Why hello, you ultra-processed human
A review of Ultra-Processed People & our atrocious modern diet
Heuristics are mental shortcuts humans use so we’re not overwhelmed by daily decisions. A few examples of a heuristic include; items which cost more tend to be higher quality, a politician will sell her own mother into indentured servitude to get reelected, the amount of tequila consumption at a company function is directly correlated with one’s chances of waking up unemployed.
What about the food you eat, what heuristics do you apply there? Whether you’re already a healthy weight and want to stay that way, or you want to lose weight, you probably have a few rules about what you shovel into your intake port. Nothing high in fat? No soda? Something else entirely? One of my food heuristics is that I try to avoid eating anything with a lot of preservatives in it.
I must qualify this Tweet by pointing out that my family cooks unusually healthy meals and so I’m largely able to escape the American food trap I identified here. However, the sad fact is that most Americans aren’t eating well, and many probably don’t even realize just how bad their diet is. Enter Ultra-Processed People by Chris van Tulleken.
Ultra-Processed People gives us a new food heuristic: when crafting your diet you can largely ignore fat, sugar and carb content. Instead, pay attention to the extent to which a food has been processed. Ultra-processed food (UPF) is addictive, difficult for our body to process, and is likely the primary cause of the obesity epidemic. Even ostensibly “healthy” UPF like Lean Pockets or Beyond Meat are actually bad for your body and should be avoided.
If this thesis is correct, Ultra-Processed People could revolutionize how we think about what we eat and the steps we take to finally get America’s obesity epidemic under control.
UPF now makes up as much as 60 per cent of the average diet in the UK and the USA. Many children, including my own, get most of their calories from these substances. UPF is our food culture, the stuff from which we construct our bodies. If you are reading this in Australia, Canada, the UK or the USA, this is your national diet.
Let’s define our terms. Our rule of thumb is that if a product contains ingredients that you wouldn’t find in a well-stocked kitchen, it’s probably UPF. For example, my peanut butter contains hydrogenated palm oil and my guava juice contains xanthan gum. This means that both of these products are technically UPF, as they contain ingredients that have been heavily processed.
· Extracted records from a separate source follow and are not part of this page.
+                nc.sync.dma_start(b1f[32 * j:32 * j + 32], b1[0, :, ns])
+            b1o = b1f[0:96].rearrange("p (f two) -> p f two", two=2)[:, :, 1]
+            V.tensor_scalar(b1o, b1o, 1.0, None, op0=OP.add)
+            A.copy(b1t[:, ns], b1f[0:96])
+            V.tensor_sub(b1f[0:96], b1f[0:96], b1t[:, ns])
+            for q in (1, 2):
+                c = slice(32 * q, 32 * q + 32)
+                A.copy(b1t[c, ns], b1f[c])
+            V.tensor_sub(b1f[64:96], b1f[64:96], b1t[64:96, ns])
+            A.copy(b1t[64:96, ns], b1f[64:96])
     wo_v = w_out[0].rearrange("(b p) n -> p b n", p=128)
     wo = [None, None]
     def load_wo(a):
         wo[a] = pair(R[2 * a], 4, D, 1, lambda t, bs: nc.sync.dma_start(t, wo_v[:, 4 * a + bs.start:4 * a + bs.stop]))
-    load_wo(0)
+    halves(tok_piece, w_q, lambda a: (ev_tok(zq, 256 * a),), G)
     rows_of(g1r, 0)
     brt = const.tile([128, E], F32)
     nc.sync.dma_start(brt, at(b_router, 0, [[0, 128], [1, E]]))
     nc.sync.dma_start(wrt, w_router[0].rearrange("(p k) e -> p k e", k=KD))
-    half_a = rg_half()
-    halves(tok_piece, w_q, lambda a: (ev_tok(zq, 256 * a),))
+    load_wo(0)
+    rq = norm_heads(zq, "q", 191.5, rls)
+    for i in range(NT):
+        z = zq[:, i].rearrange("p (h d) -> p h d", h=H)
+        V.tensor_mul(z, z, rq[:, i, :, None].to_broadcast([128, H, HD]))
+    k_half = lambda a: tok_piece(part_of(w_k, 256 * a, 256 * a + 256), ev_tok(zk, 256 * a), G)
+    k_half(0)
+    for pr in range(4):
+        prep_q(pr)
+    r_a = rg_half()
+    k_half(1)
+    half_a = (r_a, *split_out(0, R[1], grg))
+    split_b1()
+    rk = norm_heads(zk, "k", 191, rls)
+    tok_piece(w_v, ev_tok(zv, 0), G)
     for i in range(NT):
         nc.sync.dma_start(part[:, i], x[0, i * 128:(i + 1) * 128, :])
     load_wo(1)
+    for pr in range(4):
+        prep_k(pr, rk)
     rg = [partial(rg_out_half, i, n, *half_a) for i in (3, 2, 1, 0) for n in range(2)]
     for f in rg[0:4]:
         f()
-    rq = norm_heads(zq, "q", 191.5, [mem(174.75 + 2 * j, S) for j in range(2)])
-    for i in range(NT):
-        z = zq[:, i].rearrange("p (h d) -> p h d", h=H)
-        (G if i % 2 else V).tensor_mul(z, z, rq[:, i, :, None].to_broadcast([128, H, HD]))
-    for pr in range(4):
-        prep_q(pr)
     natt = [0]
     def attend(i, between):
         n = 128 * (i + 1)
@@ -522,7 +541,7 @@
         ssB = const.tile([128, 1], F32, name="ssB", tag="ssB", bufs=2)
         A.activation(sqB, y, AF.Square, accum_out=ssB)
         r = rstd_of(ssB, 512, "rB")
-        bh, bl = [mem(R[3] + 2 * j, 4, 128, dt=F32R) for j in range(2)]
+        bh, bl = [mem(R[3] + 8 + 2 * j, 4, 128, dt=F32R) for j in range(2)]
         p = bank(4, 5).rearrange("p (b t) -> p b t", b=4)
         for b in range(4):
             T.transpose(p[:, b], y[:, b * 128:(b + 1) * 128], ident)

UPF exists on a scale. A product may contain trace amounts of UPF ingredients, like these local food bars that contain soy protein isolate and vanilin, but are otherwise made from wholesome ingredients.
Or a product can be made almost entirely from processed materials. For example, look at this toxic sludge 👇 We sold these culinary abortions at the convenience store I managed when I was in college, and they’re so fucking foul that a single large bite was enough to make my stomach hurt. Ultra-Processed People refers to this crap as an “industrially produced edible substance,” and if you look at the ingredients list you’ll see why that label is justified.
If UPF is so unhealthy, why do we eat so much of it? There are several reasons…
Price - Ultra-processed foods are assembled in a factory from ethically dubious ingredients. The UPF production technique breaks down whole food like corn or wheat to its base structure, and then reconstitutes the mush into a food-like product.
Because the finished “industrially produced edible substance” bears no resemblance to the ingredients that have gone into it, food factories can use the cheapest and least appetizing inputs. Such as leftovers from ethanol production. That Pop-Tart you enjoy every morning could contain traces of corn husks that were previously treated to make car fuel. Delicious!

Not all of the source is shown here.